**THE TASK**
The lines to copy are those in the records below that hold the word "PEld".

**STUDY MATERIAL**

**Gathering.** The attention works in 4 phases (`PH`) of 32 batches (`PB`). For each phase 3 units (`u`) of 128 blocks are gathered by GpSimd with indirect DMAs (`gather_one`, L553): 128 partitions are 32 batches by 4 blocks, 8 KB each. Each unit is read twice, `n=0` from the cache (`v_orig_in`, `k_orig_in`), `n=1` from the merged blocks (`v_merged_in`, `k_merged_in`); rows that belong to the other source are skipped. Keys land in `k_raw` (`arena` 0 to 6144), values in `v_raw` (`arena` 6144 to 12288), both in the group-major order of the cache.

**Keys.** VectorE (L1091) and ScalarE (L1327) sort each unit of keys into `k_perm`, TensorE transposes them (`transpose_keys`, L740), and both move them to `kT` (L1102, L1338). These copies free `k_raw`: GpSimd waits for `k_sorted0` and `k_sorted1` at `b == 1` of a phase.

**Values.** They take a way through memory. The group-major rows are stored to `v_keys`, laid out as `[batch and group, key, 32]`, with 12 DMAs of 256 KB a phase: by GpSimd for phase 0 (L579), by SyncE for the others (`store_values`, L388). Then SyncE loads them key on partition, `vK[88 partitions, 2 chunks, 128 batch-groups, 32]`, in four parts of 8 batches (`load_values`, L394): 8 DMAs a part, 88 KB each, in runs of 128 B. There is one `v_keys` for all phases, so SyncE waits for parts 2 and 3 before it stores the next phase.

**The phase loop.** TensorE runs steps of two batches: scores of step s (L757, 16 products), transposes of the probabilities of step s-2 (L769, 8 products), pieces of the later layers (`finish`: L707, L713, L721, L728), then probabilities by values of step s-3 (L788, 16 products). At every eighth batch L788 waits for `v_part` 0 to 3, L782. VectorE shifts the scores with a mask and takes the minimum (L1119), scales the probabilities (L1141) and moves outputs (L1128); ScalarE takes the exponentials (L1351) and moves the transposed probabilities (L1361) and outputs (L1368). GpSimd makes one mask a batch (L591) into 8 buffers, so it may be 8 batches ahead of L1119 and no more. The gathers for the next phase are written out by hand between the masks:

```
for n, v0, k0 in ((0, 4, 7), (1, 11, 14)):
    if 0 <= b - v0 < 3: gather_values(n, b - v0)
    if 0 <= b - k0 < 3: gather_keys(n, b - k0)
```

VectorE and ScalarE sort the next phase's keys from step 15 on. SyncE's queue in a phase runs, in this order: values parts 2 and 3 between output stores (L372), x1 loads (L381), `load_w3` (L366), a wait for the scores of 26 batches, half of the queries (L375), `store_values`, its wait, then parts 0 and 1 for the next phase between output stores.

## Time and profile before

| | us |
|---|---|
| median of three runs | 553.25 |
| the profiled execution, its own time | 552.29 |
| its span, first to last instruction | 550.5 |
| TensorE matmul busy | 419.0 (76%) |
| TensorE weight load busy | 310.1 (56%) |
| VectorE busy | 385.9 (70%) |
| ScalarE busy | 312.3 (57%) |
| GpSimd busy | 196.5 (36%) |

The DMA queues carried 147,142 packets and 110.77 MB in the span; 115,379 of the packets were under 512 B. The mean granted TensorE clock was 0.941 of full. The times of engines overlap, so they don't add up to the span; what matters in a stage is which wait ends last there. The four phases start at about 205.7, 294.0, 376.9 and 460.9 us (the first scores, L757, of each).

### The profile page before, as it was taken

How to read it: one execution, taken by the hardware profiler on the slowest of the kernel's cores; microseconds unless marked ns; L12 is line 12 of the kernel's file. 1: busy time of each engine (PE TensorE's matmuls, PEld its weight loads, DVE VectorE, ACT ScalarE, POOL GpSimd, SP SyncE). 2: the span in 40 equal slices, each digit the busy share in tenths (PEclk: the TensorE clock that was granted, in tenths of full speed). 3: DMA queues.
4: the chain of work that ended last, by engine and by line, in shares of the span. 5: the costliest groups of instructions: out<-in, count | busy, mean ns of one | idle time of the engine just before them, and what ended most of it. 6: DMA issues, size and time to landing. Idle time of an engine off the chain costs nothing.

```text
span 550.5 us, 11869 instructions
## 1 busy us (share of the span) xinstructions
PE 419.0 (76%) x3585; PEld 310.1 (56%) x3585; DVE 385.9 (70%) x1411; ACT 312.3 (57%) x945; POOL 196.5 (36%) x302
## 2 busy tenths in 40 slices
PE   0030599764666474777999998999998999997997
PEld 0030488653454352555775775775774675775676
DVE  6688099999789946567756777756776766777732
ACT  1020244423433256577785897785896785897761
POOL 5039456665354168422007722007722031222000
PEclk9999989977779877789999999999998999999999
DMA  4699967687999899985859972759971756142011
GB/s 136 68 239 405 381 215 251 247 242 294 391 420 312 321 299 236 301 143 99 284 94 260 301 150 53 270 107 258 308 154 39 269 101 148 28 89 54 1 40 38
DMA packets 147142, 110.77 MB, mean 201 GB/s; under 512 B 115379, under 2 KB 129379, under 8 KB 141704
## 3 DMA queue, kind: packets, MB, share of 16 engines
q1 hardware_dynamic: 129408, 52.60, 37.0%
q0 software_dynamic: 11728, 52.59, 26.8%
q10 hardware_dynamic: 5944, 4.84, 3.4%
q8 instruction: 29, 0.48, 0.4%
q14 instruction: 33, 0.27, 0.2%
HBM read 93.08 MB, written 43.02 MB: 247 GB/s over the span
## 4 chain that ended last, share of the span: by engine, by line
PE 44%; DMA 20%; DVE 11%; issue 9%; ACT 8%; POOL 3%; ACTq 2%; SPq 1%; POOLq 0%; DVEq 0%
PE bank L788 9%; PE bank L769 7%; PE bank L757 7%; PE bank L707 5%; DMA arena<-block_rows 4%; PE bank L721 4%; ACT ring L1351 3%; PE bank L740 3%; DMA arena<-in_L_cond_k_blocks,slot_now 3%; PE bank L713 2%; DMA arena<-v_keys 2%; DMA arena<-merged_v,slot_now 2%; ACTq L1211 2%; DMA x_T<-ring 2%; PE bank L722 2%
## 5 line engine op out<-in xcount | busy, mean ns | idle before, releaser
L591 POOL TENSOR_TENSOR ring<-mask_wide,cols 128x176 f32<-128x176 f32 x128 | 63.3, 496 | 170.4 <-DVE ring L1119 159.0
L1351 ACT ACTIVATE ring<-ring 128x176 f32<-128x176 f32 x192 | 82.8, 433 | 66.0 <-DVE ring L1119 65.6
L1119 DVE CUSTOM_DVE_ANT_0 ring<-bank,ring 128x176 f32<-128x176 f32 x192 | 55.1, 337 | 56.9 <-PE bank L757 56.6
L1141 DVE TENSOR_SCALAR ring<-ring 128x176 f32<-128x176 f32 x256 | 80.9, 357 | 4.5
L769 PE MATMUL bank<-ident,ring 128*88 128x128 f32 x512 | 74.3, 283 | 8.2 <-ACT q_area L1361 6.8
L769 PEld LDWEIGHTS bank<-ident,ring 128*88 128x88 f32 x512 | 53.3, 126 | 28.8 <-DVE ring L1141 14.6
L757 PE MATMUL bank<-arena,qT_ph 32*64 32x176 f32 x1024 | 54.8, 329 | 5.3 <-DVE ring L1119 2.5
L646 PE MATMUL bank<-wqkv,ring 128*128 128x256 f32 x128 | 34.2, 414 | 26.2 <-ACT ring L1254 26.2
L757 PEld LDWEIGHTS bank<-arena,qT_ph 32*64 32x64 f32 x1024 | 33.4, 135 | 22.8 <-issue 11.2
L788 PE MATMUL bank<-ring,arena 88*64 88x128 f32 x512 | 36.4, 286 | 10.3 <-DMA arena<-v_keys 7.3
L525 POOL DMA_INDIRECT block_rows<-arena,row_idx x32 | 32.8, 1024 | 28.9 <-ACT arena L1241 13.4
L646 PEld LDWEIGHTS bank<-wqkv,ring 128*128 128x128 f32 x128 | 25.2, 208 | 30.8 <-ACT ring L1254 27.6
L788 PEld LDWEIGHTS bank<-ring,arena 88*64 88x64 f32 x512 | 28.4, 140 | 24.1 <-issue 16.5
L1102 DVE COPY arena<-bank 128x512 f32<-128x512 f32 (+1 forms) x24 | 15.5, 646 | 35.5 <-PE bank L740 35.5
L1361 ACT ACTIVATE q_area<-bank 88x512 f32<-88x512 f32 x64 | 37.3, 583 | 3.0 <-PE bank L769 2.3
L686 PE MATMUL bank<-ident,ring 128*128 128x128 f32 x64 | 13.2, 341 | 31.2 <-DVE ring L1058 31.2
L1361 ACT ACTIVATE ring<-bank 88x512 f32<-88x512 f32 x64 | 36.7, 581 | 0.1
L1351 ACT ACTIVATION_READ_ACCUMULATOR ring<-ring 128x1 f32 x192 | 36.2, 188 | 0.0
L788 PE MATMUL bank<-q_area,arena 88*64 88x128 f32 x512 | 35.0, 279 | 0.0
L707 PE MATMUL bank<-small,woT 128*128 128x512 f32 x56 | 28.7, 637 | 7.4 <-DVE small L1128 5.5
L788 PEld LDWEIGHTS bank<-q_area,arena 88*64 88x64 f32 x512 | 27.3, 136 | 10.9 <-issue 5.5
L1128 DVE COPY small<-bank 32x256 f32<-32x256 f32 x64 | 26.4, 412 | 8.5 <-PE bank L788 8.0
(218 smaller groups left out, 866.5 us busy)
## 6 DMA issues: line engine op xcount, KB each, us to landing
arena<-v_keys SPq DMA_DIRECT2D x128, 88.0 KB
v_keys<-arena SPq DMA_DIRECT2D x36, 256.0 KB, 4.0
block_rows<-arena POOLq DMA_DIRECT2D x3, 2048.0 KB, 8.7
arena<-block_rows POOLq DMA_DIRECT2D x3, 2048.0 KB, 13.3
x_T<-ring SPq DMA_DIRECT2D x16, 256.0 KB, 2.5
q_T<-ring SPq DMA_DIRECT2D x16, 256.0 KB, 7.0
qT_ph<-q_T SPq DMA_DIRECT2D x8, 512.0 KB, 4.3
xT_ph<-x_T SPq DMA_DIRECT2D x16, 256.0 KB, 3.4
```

**TASK SOLUTION**
How to read it: one execution, taken by the hardware profiler on the slowest of the kernel's cores; microseconds unless marked ns; L12 is line 12 of the kernel's file. 1: busy time of each engine (PE TensorE's matmuls, PEld its weight loads, DVE VectorE, ACT ScalarE, POOL GpSimd, SP SyncE). 2: the span in 40 equal slices, each digit the busy share in tenths (PEclk: the TensorE clock that was granted, in tenths of full speed). 3: DMA queues.
PE 419.0 (76%) x3585; PEld 310.1 (56%) x3585; DVE 385.9 (70%) x1411; ACT 312.3 (57%) x945; POOL 196.5 (36%) x302
PEld 0030488653454352555775775775774675775676
L769 PEld LDWEIGHTS bank<-ident,ring 128*88 128x88 f32 x512 | 53.3, 126 | 28.8 <-DVE ring L1141 14.6
L757 PEld LDWEIGHTS bank<-arena,qT_ph 32*64 32x64 f32 x1024 | 33.4, 135 | 22.8 <-issue 11.2
L646 PEld LDWEIGHTS bank<-wqkv,ring 128*128 128x128 f32 x128 | 25.2, 208 | 30.8 <-ACT ring L1254 27.6
L788 PEld LDWEIGHTS bank<-ring,arena 88*64 88x64 f32 x512 | 28.4, 140 | 24.1 <-issue 16.5
L788 PEld LDWEIGHTS bank<-q_area,arena 88*64 88x64 f32 x512 | 27.3, 136 | 10.9 <-issue 5.5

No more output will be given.